Data entries

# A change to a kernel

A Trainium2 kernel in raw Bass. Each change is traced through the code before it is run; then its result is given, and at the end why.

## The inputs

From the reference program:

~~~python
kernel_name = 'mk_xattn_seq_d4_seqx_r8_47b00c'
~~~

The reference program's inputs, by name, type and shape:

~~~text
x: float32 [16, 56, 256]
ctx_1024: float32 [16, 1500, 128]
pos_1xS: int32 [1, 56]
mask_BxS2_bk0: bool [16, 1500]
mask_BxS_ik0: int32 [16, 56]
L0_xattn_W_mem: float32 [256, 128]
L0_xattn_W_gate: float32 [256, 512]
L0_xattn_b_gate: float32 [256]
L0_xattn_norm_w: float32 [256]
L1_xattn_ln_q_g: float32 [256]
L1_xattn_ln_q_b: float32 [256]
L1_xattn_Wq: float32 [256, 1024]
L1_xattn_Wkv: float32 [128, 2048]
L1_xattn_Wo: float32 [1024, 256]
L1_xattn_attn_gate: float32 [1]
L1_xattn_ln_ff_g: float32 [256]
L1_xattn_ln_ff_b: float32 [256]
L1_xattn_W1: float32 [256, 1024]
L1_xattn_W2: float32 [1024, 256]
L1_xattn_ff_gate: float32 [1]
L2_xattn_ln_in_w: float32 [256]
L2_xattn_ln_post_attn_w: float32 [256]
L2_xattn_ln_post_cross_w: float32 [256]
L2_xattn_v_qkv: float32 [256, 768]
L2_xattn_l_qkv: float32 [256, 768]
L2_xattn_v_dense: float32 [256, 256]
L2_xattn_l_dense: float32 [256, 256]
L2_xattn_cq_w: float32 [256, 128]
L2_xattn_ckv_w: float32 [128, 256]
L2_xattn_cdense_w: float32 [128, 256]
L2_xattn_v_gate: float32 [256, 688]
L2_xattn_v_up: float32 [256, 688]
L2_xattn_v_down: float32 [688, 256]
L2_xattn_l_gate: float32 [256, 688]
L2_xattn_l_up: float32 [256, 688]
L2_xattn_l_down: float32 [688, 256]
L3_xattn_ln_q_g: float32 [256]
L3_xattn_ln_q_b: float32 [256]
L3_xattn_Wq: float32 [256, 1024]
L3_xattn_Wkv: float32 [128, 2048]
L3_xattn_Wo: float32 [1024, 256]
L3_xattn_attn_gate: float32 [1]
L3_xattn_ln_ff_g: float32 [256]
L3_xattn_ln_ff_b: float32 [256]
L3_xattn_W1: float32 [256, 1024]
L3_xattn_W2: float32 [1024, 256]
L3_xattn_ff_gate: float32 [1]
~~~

EXERCISE REQUIREMENTS
Which lines above run from the one containing "L3_xattn_Wq: float32 [256, 1024]" down to the one containing "L3_xattn_W2: float32 [1024, 256]"? Repeat exactly those, both ends included, and nothing else.

EXPECTED ANSWER
L3_xattn_Wq: float32 [256, 1024]
L3_xattn_Wkv: float32 [128, 2048]
L3_xattn_Wo: float32 [1024, 256]
L3_xattn_attn_gate: float32 [1]
L3_xattn_ln_ff_g: float32 [256]
L3_xattn_ln_ff_b: float32 [256]
L3_xattn_W1: float32 [256, 1024]
L3_xattn_W2: float32 [1024, 256]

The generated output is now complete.